Segment Start: Data supplied

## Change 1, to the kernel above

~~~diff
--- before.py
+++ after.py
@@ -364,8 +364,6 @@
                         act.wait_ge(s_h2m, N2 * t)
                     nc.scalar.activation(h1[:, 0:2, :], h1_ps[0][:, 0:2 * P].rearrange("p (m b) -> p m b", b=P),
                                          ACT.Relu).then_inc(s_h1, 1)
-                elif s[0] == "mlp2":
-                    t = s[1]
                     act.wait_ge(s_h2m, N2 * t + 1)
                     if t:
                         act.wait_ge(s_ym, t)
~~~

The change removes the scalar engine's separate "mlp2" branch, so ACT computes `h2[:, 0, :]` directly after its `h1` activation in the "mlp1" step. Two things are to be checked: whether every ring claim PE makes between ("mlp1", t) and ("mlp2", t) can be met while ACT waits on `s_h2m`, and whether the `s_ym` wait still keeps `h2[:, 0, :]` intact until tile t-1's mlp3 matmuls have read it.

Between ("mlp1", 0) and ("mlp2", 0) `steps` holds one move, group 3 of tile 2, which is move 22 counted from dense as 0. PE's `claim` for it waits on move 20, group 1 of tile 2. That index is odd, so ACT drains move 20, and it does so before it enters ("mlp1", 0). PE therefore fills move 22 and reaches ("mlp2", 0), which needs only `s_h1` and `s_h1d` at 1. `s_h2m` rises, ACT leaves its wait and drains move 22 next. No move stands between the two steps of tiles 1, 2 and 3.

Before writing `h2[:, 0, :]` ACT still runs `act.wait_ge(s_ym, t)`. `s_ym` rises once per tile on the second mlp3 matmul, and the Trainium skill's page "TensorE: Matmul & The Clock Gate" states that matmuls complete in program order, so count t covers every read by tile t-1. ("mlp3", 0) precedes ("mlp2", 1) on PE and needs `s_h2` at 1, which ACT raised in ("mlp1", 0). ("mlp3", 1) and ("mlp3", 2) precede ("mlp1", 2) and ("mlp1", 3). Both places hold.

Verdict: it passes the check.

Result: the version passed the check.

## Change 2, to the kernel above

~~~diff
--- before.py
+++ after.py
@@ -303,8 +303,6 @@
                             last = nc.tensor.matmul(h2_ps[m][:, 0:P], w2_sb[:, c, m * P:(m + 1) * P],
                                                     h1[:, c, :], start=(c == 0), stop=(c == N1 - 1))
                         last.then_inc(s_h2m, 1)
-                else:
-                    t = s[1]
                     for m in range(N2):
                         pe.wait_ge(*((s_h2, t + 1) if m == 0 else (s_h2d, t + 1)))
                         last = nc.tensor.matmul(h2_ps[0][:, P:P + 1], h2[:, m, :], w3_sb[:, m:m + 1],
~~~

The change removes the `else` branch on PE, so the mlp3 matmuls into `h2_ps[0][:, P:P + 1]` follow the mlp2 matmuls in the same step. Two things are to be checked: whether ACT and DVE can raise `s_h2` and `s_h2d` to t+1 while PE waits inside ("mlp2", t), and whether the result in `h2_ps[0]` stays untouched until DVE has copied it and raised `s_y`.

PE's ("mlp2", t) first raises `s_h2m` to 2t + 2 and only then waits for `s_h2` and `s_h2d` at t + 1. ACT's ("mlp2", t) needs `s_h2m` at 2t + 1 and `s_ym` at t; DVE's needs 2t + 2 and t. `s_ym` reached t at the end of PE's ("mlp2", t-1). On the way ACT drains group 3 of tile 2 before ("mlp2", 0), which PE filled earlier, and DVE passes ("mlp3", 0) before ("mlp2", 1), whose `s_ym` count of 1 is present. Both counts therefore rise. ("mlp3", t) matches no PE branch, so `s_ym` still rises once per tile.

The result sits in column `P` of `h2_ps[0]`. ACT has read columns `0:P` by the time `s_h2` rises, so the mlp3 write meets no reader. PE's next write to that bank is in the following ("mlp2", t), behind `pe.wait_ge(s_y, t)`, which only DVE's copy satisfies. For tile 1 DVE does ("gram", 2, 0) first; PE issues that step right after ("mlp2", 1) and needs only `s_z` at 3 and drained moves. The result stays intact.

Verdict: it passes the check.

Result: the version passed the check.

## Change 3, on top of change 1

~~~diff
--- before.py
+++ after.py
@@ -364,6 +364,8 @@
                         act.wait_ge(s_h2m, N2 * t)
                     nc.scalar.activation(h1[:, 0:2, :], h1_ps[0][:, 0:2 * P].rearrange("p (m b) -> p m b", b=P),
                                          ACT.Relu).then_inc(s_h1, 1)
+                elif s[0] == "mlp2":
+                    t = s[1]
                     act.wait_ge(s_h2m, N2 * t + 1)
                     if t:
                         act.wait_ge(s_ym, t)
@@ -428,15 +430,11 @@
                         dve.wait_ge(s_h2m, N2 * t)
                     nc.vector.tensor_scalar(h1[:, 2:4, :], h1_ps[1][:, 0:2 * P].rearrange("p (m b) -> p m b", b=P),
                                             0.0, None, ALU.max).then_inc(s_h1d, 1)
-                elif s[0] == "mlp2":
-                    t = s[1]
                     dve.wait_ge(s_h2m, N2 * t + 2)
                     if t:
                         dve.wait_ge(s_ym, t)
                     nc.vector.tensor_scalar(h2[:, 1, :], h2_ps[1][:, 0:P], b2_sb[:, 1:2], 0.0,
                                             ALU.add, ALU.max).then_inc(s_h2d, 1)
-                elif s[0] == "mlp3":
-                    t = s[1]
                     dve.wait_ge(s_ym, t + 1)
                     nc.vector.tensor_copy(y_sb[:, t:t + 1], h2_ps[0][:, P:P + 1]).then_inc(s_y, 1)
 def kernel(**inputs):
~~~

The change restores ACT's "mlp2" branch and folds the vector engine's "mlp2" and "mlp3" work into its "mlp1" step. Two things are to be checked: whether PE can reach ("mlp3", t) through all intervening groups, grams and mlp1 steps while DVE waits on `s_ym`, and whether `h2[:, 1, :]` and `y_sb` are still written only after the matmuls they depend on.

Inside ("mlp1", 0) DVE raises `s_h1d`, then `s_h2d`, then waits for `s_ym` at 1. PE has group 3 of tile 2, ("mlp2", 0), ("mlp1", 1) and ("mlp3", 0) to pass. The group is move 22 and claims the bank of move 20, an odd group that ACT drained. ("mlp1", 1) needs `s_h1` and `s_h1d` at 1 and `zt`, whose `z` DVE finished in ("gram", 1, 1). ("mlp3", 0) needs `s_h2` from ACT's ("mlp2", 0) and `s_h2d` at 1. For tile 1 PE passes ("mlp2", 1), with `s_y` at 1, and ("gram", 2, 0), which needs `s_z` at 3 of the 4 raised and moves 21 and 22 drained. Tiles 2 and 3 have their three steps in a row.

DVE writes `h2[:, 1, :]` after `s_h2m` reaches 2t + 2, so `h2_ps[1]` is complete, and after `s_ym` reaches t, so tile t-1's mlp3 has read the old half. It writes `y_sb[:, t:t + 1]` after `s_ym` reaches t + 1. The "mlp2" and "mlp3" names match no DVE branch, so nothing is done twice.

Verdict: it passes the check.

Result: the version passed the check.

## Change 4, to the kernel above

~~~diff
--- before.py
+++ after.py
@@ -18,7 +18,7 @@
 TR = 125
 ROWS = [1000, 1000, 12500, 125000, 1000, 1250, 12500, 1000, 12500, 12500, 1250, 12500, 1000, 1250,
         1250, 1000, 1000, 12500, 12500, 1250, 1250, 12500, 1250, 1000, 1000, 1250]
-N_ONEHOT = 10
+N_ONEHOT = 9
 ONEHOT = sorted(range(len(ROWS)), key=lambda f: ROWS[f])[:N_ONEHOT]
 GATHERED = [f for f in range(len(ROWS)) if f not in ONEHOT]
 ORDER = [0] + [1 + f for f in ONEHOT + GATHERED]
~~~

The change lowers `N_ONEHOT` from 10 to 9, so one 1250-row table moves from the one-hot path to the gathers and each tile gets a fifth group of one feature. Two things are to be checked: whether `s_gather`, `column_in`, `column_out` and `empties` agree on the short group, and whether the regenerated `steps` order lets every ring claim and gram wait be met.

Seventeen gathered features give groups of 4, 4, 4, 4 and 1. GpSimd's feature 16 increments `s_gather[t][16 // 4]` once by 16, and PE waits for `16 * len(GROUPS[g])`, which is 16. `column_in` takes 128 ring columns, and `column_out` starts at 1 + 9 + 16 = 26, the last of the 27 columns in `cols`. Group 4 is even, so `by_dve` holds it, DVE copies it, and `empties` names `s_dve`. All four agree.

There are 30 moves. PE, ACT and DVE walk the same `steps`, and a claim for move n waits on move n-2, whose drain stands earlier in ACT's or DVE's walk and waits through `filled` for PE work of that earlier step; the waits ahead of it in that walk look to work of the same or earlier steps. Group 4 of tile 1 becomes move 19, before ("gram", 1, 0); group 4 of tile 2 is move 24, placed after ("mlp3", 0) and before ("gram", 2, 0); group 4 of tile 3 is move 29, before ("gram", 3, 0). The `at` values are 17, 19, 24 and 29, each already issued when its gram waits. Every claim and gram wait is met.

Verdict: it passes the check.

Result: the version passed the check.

Segment End: Data supplied
Segment Start: Data supplied

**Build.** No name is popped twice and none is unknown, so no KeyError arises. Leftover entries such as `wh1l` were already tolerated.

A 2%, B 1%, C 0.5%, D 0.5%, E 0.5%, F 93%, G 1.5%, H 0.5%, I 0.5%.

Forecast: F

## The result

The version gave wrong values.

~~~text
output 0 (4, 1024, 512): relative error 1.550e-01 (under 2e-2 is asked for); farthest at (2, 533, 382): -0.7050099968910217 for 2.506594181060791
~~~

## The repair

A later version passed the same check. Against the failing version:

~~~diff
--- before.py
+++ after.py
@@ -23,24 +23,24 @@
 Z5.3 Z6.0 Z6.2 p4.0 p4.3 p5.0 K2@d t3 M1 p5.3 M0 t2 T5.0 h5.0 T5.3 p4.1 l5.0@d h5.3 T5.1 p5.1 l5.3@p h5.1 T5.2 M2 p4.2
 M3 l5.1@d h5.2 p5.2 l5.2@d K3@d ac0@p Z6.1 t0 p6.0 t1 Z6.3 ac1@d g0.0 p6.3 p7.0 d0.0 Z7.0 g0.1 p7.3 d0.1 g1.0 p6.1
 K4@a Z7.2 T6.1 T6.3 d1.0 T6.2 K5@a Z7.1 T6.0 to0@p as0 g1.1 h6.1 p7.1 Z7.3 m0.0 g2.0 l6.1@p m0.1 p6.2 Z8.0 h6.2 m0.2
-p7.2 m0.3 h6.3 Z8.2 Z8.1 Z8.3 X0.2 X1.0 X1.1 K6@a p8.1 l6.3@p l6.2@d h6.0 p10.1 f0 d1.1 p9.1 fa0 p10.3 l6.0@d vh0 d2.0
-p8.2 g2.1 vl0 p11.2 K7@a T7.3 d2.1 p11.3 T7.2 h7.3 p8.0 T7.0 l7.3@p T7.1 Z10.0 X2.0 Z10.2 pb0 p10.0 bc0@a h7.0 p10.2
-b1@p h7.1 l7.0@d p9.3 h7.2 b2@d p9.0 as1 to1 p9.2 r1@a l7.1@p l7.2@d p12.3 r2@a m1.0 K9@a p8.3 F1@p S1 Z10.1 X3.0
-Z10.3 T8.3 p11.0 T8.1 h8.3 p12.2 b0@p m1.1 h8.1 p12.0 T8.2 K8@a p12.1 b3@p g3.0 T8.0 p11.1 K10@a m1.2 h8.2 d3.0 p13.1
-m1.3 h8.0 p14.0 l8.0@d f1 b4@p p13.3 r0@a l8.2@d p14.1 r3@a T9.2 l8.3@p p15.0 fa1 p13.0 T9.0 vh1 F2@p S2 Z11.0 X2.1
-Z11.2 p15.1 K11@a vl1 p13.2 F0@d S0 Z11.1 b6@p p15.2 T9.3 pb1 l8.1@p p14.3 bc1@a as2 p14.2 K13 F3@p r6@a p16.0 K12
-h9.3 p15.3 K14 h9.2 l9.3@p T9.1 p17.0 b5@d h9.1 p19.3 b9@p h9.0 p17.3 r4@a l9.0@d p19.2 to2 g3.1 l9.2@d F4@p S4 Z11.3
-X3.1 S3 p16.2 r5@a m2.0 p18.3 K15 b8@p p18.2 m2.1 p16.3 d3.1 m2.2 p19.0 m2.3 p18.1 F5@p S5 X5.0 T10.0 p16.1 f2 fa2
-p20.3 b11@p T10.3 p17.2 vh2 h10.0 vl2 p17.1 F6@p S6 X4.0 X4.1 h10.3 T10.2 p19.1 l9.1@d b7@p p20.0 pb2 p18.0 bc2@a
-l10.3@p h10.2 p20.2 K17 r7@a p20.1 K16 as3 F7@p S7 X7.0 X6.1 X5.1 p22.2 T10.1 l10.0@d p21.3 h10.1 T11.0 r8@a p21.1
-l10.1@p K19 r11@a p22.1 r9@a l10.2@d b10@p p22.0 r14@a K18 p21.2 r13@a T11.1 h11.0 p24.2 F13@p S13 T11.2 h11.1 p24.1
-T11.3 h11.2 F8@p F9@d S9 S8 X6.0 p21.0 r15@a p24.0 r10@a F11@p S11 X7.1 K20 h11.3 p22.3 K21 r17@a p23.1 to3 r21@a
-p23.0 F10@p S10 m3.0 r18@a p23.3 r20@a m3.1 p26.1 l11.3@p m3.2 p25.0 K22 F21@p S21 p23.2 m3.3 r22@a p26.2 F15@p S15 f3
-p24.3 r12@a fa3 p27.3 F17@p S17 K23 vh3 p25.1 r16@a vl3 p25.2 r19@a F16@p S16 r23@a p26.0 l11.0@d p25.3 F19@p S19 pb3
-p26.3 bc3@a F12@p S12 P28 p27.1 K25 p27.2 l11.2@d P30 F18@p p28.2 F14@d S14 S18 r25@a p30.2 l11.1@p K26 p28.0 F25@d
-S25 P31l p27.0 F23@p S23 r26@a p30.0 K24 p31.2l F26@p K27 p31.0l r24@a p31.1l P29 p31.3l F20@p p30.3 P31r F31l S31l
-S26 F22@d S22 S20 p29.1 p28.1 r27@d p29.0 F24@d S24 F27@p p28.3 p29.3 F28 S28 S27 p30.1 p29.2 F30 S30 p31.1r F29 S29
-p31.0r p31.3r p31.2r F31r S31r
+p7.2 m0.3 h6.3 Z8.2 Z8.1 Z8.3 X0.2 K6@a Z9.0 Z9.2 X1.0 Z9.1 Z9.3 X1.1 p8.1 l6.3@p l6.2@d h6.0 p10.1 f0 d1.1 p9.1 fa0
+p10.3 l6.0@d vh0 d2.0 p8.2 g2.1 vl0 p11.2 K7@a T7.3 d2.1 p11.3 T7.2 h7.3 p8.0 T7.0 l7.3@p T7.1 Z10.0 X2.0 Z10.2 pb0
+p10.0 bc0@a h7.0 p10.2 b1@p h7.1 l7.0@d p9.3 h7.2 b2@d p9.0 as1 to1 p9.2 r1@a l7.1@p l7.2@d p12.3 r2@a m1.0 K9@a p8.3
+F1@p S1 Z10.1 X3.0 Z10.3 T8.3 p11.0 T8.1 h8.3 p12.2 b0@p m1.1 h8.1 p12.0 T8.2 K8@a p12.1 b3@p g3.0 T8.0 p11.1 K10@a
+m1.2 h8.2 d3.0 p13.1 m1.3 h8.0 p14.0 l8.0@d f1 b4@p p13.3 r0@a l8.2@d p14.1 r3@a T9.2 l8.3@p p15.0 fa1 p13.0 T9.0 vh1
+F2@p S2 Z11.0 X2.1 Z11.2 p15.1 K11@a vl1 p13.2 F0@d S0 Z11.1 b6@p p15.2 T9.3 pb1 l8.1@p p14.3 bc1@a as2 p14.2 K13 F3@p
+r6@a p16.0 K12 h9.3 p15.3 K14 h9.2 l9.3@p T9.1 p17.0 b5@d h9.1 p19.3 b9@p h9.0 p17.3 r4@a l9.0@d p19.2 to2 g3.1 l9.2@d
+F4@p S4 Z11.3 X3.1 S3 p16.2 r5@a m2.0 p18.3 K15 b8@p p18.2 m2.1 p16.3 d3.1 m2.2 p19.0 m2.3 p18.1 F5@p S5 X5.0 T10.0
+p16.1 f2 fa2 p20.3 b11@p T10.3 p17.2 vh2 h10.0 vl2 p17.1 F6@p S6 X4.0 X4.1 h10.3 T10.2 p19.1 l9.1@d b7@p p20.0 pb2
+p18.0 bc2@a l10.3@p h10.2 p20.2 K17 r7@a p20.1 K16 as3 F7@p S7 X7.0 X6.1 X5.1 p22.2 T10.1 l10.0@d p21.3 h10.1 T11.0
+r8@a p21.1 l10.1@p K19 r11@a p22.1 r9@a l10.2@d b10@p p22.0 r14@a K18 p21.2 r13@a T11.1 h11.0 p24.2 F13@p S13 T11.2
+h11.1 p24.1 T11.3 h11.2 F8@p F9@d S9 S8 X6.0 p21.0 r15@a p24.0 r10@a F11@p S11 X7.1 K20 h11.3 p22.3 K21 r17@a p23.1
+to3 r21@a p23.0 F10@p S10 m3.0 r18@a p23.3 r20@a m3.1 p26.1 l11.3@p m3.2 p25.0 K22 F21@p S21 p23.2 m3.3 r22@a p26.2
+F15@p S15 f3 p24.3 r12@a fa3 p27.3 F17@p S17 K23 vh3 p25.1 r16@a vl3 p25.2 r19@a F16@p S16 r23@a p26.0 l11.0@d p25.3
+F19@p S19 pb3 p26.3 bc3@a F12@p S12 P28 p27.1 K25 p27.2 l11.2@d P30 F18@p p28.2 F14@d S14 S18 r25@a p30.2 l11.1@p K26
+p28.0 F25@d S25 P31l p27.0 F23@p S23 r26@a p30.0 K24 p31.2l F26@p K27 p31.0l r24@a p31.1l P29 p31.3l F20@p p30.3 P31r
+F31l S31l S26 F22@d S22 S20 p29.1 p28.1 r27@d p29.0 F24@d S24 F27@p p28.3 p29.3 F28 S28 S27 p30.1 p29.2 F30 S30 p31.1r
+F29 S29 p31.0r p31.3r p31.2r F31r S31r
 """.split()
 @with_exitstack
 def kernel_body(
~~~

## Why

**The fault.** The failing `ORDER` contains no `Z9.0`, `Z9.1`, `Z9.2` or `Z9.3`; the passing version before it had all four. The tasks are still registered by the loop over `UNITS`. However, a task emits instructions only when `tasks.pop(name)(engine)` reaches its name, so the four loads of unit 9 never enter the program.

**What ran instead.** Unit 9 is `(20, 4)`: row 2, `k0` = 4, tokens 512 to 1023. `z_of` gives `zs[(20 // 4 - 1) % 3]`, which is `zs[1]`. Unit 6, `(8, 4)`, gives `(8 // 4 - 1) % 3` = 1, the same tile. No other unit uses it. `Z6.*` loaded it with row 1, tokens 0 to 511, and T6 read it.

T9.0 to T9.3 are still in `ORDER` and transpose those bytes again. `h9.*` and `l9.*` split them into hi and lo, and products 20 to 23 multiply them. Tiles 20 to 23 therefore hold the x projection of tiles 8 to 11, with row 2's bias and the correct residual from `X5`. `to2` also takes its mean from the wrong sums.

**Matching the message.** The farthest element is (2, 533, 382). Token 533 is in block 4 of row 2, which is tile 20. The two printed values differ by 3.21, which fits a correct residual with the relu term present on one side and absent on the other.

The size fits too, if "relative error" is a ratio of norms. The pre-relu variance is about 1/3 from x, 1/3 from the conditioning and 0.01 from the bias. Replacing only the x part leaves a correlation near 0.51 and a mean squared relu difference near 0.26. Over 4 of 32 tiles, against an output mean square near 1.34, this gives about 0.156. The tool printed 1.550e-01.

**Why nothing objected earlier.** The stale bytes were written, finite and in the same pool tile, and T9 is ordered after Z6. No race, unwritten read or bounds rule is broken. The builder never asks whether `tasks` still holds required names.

Segment End: Data supplied
Segment Start: Data supplied

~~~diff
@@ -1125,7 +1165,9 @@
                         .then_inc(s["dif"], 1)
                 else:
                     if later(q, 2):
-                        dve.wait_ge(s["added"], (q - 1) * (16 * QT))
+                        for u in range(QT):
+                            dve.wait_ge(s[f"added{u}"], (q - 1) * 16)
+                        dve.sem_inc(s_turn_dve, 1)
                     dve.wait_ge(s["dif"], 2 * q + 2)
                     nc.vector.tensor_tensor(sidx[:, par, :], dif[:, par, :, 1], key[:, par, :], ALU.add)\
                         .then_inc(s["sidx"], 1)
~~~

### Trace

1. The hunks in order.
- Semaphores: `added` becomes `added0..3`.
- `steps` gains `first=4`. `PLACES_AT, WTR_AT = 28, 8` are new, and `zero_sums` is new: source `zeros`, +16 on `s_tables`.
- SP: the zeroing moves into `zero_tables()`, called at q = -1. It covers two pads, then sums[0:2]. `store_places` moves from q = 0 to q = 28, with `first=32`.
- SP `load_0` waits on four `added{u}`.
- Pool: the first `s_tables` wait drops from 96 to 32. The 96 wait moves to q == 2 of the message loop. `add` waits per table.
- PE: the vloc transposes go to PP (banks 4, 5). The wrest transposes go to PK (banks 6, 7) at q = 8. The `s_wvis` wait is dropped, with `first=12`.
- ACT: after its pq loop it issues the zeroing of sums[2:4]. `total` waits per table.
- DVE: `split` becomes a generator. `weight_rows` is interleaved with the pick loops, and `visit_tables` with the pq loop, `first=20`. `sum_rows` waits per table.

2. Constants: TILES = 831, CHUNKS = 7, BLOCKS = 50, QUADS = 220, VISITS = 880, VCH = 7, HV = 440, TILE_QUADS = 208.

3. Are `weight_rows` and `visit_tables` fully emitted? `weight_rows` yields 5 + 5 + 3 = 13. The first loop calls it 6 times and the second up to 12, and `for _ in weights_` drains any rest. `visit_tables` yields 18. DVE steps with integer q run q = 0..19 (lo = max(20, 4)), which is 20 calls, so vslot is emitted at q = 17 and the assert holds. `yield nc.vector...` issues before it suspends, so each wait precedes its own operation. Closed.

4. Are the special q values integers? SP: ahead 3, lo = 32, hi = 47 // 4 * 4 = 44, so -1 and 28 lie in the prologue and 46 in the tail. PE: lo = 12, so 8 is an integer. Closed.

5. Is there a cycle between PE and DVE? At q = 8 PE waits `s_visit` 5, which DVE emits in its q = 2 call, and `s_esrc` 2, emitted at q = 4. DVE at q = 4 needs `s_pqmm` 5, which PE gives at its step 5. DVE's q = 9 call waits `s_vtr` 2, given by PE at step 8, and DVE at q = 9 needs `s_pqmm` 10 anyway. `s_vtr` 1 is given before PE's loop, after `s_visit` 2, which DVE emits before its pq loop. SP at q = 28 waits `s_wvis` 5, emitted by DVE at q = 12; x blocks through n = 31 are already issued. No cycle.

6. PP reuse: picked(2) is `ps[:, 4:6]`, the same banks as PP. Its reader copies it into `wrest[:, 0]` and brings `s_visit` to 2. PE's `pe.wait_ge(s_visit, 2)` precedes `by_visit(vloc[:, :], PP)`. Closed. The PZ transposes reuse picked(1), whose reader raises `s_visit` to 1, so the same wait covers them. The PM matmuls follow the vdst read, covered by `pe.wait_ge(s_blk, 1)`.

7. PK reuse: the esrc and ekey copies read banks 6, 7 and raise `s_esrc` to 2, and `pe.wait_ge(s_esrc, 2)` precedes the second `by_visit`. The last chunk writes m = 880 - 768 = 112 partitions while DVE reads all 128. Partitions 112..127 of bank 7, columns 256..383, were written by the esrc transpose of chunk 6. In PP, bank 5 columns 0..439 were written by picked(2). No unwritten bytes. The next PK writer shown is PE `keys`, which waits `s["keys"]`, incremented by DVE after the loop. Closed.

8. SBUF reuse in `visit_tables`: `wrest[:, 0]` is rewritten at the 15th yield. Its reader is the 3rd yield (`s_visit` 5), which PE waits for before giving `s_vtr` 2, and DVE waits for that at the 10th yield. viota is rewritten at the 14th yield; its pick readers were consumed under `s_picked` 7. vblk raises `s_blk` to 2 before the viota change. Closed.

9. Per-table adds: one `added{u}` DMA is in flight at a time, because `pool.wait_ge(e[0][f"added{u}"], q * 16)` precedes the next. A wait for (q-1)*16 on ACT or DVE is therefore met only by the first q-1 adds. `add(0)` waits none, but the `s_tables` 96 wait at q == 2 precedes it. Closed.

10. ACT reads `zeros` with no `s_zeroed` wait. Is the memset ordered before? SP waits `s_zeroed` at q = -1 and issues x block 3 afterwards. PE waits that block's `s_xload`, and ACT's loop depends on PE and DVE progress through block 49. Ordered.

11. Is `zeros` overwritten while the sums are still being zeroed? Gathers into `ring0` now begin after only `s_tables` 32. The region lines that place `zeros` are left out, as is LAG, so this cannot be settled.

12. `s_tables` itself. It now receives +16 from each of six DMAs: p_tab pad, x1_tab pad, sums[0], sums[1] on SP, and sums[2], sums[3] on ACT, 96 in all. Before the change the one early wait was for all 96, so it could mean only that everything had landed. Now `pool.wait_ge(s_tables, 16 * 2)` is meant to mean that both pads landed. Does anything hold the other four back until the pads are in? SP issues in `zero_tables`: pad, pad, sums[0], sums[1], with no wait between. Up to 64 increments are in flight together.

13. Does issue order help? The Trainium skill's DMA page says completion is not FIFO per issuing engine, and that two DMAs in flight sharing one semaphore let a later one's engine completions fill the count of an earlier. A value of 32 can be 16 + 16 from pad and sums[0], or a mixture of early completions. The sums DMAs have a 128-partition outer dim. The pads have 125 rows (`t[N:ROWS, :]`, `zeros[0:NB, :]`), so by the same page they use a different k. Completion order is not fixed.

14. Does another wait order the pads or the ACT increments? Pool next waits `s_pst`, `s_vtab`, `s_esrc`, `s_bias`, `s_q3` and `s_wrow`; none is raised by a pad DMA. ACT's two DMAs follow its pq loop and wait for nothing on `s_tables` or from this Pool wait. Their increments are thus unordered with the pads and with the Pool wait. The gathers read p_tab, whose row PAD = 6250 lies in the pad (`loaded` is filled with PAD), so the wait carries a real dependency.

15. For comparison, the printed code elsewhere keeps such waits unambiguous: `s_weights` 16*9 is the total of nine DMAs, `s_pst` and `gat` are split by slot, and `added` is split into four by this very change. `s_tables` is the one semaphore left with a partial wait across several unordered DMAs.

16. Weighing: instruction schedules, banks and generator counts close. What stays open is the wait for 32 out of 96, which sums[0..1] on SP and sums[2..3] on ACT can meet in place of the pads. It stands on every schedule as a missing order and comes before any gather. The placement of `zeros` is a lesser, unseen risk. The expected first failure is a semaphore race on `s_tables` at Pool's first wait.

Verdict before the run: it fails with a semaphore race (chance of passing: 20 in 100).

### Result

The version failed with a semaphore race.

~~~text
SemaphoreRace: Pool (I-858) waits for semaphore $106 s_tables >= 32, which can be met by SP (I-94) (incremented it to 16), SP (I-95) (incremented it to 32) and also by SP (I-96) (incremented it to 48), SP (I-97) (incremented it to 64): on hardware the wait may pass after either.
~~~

Segment End: Data supplied

Which of the lines above carry the string "transposes"? Pick them out and copy them.

Response to the task:
- PE: the vloc transposes go to PP (banks 4, 5). The wrest transposes go to PK (banks 6, 7) at q = 8. The `s_wvis` wait is dropped, with `first=12`.
6. PP reuse: picked(2) is `ps[:, 4:6]`, the same banks as PP. Its reader copies it into `wrest[:, 0]` and brings `s_visit` to 2. PE's `pe.wait_ge(s_visit, 2)` precedes `by_visit(vloc[:, :], PP)`. Closed. The PZ transposes reuse picked(1), whose reader raises `s_visit` to 1, so the same wait covers them. The PM matmuls follow the vdst read, covered by `pe.wait_ge(s_blk, 1)`.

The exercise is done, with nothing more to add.